May 28 22:12:25.858 DEBG sending request: {"id":"0","jsonrpc":"2.0","method":"getjobtemplate","params":null}
May 28 22:12:26.064 DEBG Received message: {"id":"1","jsonrpc":"2.0","method":"getjobtemplate","result":"{\"height\":89081,\"difficulty\":1,\"pre_pow\":\"00010000000000015bf9b3d0c25d217ca4a03284cc63e0c53440113912ef13f17390afe52ab45e50f4f5000000005b0c547e000000000001dfa7a20c11610e0223c225102d768bc75f7ac822c4b62525701ef4f09f74d7d08cb7c7a31b8b85ed19042f24a7271c74ce87592d90d9a7eb9efea18b05283ec5ed2c8e037f605a02eb2885a041e343cf31498d3820b570865958ff87c790df3e6537b15a750103ca95180bb23750215b28707a55f339dd29b5d63155f9f6def2fec2\"}","error":null}

May 28 22:12:26.064 DEBG Received response with id: 1
May 28 22:12:26.064 INFO Got a job at height 89081 and difficulty 1
May 28 22:12:26.097 DEBG Miner received message: ReceivedJob(89081, 1, "00010000000000015bf9b3d0c25d217ca4a03284cc63e0c53440113912ef13f17390afe52ab45e50f4f5000000005b0c547e000000000001dfa7a20c11610e0223c225102d768bc75f7ac822c4b62525701ef4f09f74d7d08cb7c7a31b8b85ed19042f24a7271c74ce87592d90d9a7eb9efea18b05283ec5ed2c8e037f605a02eb2885a041e343cf31498d3820b570865958ff87c790df3e6537b15a750103ca95180bb23750215b28707a55f339dd29b5d63155f9f6def2fec2")
May 28 22:12:26.097 DEBG Mining Cuckoo30 for height: 89081
May 28 22:12:26.117 INFO Cuckoo plugin 0 - /Users/photis/Projects/mimble/grin-miner/target/release/plugins/mean_cpu_30.cuckooplugin
May 28 22:12:26.117 DEBG Cuckoo Plugin 0: Setting mining parameter NUM_THREADS to 1 on Device 0
May 28 22:12:27.049 DEBG Mining: Plugin 0 - Device 0 (CPU) Status: OK : Last Graph time: 0s; Graphs per second: inf - Total Attempts: 0
May 28 22:12:27.049 INFO Mining: Cuckoo30 at 0 gps (graphs per second)

...and it stops just there.
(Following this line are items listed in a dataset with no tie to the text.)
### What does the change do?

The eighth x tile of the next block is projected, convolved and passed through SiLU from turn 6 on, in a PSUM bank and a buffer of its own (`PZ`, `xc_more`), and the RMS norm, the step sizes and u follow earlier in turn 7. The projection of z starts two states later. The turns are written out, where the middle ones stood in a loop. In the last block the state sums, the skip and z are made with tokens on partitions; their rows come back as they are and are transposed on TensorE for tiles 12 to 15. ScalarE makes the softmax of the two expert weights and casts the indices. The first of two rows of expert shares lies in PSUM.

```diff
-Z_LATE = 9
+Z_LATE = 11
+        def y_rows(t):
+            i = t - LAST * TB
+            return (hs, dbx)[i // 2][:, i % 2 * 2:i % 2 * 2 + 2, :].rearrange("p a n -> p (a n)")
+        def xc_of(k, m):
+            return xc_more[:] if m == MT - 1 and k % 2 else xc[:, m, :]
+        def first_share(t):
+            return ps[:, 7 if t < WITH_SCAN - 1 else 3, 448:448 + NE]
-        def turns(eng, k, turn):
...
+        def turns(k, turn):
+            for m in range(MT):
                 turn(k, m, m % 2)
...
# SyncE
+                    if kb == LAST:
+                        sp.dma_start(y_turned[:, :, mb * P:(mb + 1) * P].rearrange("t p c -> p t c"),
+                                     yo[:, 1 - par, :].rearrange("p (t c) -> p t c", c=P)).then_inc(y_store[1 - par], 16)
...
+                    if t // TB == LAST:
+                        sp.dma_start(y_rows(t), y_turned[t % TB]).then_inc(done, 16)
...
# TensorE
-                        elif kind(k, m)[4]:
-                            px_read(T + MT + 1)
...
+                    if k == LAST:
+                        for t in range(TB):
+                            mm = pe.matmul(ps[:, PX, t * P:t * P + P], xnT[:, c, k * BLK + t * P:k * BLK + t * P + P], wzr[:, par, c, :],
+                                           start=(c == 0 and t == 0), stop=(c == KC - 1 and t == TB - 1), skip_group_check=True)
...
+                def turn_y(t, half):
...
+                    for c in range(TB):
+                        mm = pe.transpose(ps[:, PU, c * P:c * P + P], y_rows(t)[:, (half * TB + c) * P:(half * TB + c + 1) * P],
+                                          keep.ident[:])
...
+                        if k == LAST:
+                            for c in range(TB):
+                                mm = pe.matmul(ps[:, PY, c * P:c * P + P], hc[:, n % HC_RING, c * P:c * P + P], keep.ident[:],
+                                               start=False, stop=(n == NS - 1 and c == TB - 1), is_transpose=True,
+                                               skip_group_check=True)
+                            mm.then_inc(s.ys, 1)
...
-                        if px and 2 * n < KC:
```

No other lines are output.

The log from macOS Console.app is here: grin-miner_2018-05-28-221228_janus.crash.txt

garyyu commented 6 years ago

Could you please try mean_compat_cpu? Thanks.
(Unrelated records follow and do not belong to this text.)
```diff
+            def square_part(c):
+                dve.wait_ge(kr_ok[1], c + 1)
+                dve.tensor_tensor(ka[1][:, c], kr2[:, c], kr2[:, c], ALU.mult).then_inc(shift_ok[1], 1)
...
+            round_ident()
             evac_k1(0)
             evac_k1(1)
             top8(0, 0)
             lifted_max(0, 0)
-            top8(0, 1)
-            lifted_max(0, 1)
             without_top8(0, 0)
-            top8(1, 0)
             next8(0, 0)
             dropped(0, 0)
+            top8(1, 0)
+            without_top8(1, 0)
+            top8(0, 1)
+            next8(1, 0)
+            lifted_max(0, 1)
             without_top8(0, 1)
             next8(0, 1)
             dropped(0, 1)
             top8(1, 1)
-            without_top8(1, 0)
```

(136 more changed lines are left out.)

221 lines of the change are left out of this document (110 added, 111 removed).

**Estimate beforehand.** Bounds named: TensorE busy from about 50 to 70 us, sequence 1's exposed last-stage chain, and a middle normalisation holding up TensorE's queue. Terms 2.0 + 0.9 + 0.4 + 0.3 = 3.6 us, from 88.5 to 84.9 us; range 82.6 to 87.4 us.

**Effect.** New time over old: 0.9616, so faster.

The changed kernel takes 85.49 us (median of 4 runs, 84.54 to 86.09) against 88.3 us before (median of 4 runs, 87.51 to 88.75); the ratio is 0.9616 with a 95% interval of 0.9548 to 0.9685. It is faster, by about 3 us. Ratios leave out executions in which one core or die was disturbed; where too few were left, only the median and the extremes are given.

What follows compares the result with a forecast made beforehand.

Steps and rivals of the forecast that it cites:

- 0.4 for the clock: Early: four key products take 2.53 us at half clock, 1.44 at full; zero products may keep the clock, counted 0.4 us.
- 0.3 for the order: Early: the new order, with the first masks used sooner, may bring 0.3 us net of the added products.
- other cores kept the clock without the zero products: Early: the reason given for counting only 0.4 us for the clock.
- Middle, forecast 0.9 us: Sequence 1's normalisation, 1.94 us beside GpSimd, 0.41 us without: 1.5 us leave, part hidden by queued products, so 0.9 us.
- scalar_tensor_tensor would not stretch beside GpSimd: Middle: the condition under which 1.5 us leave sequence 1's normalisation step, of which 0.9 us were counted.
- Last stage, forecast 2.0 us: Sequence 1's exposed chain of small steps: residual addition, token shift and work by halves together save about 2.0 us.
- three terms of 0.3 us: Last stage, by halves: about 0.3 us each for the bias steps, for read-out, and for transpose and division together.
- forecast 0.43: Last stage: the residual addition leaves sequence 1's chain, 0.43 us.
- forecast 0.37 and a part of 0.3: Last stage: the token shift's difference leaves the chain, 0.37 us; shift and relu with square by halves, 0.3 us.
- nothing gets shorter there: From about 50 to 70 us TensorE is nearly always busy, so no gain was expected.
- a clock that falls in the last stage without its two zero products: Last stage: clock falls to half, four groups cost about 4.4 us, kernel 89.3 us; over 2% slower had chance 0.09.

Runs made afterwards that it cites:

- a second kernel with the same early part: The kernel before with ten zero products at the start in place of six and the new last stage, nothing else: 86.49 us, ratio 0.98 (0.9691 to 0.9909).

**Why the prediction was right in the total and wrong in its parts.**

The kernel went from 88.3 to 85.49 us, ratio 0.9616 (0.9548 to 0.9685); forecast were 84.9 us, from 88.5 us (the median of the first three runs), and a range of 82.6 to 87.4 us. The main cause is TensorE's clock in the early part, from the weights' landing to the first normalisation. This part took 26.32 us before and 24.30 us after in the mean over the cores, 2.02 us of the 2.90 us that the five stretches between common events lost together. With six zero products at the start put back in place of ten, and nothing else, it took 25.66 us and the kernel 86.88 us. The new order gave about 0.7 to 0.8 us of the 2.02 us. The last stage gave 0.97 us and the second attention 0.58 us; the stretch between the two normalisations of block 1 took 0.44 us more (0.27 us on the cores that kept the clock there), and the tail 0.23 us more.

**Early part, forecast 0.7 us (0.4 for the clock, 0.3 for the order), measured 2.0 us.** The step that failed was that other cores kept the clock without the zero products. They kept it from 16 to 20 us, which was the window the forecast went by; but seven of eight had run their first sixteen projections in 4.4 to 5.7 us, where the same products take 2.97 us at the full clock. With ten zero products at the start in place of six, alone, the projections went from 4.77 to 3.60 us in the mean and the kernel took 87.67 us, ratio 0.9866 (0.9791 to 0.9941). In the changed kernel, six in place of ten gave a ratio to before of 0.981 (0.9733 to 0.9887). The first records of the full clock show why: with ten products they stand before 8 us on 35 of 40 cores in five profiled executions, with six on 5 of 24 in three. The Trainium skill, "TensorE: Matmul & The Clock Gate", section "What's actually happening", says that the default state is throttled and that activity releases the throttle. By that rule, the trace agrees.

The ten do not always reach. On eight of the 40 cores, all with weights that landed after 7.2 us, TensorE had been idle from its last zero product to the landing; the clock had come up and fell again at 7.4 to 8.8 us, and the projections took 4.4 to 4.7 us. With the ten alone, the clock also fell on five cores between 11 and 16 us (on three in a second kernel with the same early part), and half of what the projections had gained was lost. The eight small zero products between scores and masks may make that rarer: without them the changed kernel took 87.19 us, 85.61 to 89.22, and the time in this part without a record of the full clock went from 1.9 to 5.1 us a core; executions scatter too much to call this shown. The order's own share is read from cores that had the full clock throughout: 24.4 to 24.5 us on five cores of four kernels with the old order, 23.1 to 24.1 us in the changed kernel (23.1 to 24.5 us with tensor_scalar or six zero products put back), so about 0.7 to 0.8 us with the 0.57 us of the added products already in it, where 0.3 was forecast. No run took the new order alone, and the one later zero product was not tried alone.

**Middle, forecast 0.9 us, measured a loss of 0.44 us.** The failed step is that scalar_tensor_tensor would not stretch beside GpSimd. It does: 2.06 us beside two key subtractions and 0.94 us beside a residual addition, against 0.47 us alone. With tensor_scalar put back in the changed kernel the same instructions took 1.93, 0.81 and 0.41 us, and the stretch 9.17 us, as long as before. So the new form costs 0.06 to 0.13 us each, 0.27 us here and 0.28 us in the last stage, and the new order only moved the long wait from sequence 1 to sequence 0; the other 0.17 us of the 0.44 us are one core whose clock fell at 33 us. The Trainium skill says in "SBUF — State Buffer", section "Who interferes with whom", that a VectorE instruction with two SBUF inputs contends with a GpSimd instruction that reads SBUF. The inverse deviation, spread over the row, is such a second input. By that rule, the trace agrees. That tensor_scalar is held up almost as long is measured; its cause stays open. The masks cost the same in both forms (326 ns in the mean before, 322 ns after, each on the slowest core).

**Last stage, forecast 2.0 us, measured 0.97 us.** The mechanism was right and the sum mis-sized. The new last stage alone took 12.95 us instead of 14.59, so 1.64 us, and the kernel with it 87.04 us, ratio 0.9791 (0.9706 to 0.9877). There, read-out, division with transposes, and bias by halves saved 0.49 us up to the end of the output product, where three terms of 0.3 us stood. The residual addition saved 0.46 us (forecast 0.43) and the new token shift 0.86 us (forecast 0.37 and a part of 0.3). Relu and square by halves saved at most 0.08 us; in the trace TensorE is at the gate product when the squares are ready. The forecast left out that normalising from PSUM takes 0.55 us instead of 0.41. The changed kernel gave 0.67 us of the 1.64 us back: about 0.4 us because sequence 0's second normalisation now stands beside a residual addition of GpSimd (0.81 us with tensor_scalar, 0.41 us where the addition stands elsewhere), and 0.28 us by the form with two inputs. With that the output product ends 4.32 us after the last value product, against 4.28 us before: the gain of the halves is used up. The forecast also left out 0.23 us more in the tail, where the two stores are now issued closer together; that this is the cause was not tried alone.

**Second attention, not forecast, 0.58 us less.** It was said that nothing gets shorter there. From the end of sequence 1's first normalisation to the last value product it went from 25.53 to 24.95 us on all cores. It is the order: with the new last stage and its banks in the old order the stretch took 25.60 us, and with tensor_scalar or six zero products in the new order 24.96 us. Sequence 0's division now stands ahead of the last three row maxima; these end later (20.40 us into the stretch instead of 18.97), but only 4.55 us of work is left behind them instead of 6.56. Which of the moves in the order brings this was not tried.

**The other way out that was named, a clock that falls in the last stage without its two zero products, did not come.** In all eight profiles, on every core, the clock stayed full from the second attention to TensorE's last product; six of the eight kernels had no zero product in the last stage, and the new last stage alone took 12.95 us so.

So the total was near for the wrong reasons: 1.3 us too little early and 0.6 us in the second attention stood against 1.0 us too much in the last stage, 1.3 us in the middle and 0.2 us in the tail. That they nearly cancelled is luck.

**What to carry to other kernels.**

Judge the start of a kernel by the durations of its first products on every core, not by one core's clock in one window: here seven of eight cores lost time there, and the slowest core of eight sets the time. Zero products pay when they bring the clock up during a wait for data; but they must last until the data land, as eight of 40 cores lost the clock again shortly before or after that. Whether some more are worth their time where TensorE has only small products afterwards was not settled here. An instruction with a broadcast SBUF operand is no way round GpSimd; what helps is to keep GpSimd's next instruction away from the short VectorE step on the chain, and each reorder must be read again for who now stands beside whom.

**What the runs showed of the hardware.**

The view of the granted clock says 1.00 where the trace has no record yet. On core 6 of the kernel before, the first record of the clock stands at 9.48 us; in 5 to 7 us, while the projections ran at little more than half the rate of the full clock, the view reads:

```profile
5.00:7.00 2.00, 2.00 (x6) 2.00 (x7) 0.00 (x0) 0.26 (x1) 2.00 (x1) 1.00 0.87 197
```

garyyu commented 6 years ago

Oh, I just go back to history and saw you had tested mean_compat_cpu with NUM_THREADS=1 for almost 12 hours. That means this problem has already been fixed, you can set NUM_THREADS=4 or 8, as many as your CPU cores number.
mean_cpu can only be used for some new CPU, your MacBook Pro (Retina, 15-inch, Early 2013) can't use this option. Thanks again for your test. You can close this issue if no other questions.

photis commented 6 years ago

Alright, glad it helped and thanks for fixing it.